“Con el debido respeto a Tolstói, lo que yo te digo es que la verdad es lo contrario: las personas desgraciadas están en su mayoría sumidas en un sufrimiento convencional, viviendo en estéril rutina uno de los cinco o seis gastados clichés de la desdicha. En cuanto que la felicidad es una vasija rara, delicada, una suerte de jarrón chino, y las escasas personas que han llegado a alcanzarla han ido modelándola y dándole forma línea a línea en el transcurso de los años, cada uno a su propia imagen y semejanza, según su propio carácter, de manera que no hay dos felicidades iguales.”
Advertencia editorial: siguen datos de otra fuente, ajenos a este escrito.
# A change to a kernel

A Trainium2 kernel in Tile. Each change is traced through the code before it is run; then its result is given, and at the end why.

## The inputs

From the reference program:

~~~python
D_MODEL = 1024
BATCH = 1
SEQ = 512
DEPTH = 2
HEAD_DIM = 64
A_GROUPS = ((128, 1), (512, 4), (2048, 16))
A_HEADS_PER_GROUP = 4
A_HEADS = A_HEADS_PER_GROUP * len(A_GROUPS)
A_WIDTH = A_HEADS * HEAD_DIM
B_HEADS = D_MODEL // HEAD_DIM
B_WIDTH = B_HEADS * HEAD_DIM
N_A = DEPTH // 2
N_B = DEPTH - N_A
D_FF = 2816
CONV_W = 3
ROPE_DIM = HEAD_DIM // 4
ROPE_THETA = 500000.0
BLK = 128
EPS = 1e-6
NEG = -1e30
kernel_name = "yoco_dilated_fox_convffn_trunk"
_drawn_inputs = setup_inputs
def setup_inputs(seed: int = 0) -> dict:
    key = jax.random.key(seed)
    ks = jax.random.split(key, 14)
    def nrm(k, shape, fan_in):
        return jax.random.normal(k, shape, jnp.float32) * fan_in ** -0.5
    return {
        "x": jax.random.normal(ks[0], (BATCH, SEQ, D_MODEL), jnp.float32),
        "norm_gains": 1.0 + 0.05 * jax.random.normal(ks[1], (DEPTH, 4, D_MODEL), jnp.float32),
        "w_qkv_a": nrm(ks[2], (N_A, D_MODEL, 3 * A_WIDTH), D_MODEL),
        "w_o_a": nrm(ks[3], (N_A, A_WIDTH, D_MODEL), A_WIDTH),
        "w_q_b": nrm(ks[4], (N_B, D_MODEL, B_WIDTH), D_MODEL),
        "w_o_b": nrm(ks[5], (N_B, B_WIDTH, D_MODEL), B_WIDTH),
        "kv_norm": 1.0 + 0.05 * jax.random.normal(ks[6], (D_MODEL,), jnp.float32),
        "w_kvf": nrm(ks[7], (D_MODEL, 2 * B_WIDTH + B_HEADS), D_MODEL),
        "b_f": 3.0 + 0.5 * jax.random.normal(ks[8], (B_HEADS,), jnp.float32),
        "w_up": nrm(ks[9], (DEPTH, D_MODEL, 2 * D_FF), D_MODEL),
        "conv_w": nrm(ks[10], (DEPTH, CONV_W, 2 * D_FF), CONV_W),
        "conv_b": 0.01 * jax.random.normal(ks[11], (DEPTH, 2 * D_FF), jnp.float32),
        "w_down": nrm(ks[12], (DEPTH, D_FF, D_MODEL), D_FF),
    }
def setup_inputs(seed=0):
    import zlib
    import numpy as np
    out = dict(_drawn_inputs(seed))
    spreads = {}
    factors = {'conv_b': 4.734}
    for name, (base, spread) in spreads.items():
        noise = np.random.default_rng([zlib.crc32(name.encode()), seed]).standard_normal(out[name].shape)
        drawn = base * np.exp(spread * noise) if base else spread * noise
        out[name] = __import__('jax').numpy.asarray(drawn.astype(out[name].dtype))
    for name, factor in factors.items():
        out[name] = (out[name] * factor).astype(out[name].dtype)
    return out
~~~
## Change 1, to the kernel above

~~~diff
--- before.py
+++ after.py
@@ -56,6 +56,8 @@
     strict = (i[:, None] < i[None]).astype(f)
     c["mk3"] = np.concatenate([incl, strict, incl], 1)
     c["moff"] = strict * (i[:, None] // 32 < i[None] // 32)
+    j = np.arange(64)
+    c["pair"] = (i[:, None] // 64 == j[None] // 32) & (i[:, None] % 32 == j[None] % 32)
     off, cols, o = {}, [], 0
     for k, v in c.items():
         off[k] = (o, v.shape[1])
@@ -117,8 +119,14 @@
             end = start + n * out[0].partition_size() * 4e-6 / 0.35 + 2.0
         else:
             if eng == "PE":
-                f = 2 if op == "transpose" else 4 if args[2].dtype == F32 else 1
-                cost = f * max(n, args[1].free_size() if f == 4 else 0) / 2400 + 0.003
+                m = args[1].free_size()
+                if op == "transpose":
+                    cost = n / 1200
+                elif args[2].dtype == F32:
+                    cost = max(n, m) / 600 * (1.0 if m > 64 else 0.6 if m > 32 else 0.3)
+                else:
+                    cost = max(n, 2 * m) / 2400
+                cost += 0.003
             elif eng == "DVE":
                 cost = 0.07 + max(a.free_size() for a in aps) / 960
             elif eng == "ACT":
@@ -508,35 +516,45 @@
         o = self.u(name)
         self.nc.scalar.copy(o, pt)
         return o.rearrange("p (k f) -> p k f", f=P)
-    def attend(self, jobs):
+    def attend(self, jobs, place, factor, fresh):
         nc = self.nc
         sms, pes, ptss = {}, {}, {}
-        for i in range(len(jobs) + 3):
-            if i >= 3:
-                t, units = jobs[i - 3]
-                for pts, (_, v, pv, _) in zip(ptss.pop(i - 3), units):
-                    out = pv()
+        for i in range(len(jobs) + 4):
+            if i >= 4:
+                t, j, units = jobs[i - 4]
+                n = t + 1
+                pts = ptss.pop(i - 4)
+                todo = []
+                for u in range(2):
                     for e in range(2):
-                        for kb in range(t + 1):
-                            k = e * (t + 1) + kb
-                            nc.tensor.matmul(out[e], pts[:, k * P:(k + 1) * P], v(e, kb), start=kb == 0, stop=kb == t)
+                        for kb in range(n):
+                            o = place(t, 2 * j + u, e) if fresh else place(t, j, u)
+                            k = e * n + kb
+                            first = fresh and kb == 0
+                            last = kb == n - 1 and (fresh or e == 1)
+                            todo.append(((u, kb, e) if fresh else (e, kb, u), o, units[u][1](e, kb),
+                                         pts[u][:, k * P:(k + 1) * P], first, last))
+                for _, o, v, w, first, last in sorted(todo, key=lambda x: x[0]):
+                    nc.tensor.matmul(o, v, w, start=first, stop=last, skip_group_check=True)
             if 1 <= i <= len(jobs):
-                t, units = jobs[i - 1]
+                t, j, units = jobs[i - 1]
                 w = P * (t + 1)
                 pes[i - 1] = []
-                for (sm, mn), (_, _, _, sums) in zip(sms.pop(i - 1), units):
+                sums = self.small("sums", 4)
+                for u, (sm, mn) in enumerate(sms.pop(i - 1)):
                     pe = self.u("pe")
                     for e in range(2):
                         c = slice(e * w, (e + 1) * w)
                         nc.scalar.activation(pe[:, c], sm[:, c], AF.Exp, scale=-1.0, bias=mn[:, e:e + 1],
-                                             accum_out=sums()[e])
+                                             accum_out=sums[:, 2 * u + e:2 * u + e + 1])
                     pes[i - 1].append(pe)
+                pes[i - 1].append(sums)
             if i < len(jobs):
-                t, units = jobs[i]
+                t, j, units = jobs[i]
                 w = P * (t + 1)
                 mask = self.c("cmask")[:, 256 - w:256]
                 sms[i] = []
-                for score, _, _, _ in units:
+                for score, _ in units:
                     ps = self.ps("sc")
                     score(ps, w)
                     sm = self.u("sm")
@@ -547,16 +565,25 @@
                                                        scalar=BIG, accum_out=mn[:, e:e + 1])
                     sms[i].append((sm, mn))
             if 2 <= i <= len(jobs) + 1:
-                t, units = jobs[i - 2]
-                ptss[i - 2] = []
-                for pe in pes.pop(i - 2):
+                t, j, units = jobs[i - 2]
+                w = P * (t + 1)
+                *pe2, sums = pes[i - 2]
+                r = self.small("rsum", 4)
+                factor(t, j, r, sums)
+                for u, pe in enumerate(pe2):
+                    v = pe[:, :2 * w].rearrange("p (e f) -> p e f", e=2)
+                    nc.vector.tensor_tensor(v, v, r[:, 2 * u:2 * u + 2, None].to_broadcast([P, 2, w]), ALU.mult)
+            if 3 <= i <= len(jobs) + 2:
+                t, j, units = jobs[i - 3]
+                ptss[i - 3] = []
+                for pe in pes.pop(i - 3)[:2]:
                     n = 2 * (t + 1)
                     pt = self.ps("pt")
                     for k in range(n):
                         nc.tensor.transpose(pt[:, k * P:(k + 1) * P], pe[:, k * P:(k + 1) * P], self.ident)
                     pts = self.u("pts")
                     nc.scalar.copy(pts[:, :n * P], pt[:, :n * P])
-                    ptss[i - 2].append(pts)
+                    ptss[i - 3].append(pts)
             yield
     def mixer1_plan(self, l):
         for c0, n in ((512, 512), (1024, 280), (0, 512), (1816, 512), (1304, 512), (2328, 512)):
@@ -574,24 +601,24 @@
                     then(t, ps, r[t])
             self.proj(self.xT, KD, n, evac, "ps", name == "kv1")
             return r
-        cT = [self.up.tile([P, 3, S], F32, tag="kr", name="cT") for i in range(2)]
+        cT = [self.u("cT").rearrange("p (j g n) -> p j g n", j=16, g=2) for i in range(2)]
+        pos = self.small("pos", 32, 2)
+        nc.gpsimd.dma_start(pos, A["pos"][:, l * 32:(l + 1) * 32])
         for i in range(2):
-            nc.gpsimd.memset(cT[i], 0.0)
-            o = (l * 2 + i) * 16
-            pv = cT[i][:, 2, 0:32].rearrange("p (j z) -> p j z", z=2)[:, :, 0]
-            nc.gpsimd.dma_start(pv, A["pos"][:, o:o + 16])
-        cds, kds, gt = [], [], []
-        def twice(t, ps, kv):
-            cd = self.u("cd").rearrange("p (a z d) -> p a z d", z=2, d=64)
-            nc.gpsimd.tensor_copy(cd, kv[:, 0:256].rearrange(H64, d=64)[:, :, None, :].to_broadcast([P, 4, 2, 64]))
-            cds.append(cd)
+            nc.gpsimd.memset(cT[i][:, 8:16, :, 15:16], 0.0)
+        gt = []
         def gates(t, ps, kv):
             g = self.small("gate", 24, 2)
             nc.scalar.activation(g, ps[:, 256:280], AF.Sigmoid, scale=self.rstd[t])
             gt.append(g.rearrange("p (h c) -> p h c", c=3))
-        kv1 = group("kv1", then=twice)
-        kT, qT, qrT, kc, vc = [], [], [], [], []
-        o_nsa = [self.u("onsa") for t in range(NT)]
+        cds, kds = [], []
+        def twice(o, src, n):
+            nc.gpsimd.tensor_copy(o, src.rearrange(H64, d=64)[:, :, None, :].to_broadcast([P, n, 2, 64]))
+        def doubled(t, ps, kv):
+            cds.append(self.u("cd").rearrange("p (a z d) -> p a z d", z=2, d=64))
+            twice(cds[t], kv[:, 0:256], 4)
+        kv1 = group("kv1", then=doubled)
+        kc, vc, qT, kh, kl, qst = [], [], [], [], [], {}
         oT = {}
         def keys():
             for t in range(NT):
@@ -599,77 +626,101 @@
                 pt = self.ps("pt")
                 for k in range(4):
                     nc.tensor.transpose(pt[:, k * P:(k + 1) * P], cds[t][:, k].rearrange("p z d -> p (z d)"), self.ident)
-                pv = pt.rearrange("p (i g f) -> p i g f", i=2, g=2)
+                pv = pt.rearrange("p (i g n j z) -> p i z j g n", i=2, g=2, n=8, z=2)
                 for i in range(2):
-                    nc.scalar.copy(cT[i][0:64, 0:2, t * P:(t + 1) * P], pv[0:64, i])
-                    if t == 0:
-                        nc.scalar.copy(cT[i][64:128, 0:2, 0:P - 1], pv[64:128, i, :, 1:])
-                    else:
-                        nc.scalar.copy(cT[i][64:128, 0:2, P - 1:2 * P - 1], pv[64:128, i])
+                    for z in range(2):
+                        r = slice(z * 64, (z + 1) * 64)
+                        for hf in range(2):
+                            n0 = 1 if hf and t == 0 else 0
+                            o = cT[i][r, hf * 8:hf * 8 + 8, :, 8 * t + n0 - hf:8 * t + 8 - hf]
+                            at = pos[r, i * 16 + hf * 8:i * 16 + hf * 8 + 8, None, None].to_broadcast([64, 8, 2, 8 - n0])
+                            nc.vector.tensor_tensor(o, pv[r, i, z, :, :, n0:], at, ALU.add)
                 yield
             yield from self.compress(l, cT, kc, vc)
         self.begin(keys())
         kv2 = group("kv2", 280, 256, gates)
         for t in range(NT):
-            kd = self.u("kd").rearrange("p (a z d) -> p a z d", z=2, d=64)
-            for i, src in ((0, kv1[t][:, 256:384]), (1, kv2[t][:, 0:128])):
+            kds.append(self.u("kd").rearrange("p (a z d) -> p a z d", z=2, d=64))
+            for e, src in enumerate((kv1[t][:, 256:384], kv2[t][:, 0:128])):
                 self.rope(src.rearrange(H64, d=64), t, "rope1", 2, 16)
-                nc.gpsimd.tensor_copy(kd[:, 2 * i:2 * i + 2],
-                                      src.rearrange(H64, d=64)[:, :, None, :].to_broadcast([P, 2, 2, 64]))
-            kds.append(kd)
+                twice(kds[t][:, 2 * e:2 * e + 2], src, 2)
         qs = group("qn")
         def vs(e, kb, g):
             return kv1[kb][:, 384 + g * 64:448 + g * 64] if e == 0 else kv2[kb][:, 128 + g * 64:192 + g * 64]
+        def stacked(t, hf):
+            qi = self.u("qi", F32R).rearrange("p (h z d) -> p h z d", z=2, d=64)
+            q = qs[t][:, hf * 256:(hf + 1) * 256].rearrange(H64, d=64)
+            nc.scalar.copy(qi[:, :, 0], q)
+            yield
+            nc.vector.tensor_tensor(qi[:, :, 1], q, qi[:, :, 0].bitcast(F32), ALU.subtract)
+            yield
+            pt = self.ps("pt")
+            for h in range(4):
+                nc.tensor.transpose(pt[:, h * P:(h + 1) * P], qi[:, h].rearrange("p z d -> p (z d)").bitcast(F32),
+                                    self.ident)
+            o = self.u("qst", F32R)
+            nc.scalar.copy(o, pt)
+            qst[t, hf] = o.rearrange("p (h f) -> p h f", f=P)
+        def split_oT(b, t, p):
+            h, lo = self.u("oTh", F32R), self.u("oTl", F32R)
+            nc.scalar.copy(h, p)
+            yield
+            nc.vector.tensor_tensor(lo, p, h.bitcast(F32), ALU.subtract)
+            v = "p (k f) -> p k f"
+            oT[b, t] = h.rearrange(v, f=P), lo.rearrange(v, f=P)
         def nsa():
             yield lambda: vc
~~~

Lo justo será empezar haciendo una confesión: yo amo a Amos. Soy lectora suya desde que hace ya tantos años que le toca una relectura, cayó en mis manos “No digas noche” y descubrí a un escritor capaz de contar una historia a través del silencio que se filtra entre las palabras de los personajes. Leí en algún sitio que Oz tenía un estilo de escritura shakespeariano, en el sentido de que permite que veamos lo que los personajes sienten, incluso cuando el personaje nos miente en un intento vano de convencernos de su bondad.
Si hay algo que no se le puede negar a Amos Oz es que sus novelas no dejan indiferente a nadie, ni a los que las leemos con veneración, ni a los que, vencidos por la densidad de su prosa, las abandonan antes del estallido, la resignación y el vacío con el que las finaliza. Una de sus virtudes es que construye personajes capaces de renunciar a la lucha, de tirar la toalla, de rendirse; personajes con los que podemos identificarnos, indispensables para sobrevivir en este mundo en el que nos intentan vender que ser un héroe es una aspiración tan razonable y alcanzable como ser optometrista (nota de la autora: gracias, M., has salvado mi vida lectora sin pretenderlo).
El odio, la soledad, el fanatismo, el arrepentimiento, la ambición, el amor, el perdón… de todo hay en esta novela con la que, mediante las cartas que se cruzan sus personajes, Oz construye un relato lento e intensísimo, en el que exhibe su dominio del lenguaje y, sobre todo, su concepción ética y estética de la literatura.
Alec, Ilana, Boaz, Michael Sommo, Manfred Zakheim, Rahel, nos muestran en sus cartas los miedos, los anhelos y los porqués que creen han motivado sus acciones, mostrándose tan descarnadamente ante nosotros, que vemos incluso lo que ellos no quieren que veamos.
La complejidad que adquiere un argumento aparentemente simple -una pareja divorciada que, tras siete años sin hablarse, retoma la comunicación en un intento de la madre de solucionar los problemas del hijo que tienen en común-, convierte las cartas y telegramas que cruzan los personajes, en un misterio en el que se mezclan el mundo representado con el real, el autor con el lector, y en el que la lengua se utiliza como texto y como código
Es duro Oz cuando escribe, no tiene piedad alguna, ni con sus personajes ni con sus lectores, por eso La caja negra se parece tanto a un tratado de filosofía -no en vano estudió filosofía y literatura en la Universidad Ben-Gurion- y, por eso también, es una novela magnífica e imprescindible.
Hace muy poco que se cumplió el primer año del fallecimiento de un intelectual imprescindible para entender la literatura en general y la vida en particular. Un escritor a quien todo el mundo debería haber leído alguna vez… aunque solo sea una… hasta el final de la historia.
«La gente piensa que hacer concesiones es una palabrota, sobre todo los jóvenes idealistas y entusiastas. Piensan que hacer concesiones es algo fraudulento, que es debilidad, falta de sinceridad oportunismo. Para mí hacer concesiones es sinónimo de vida. Y lo contrario es fanatismo y muerte” (¿De qué está hecha una manzana?. Conversaciones con Shira Hadad. Editorial Siruela.)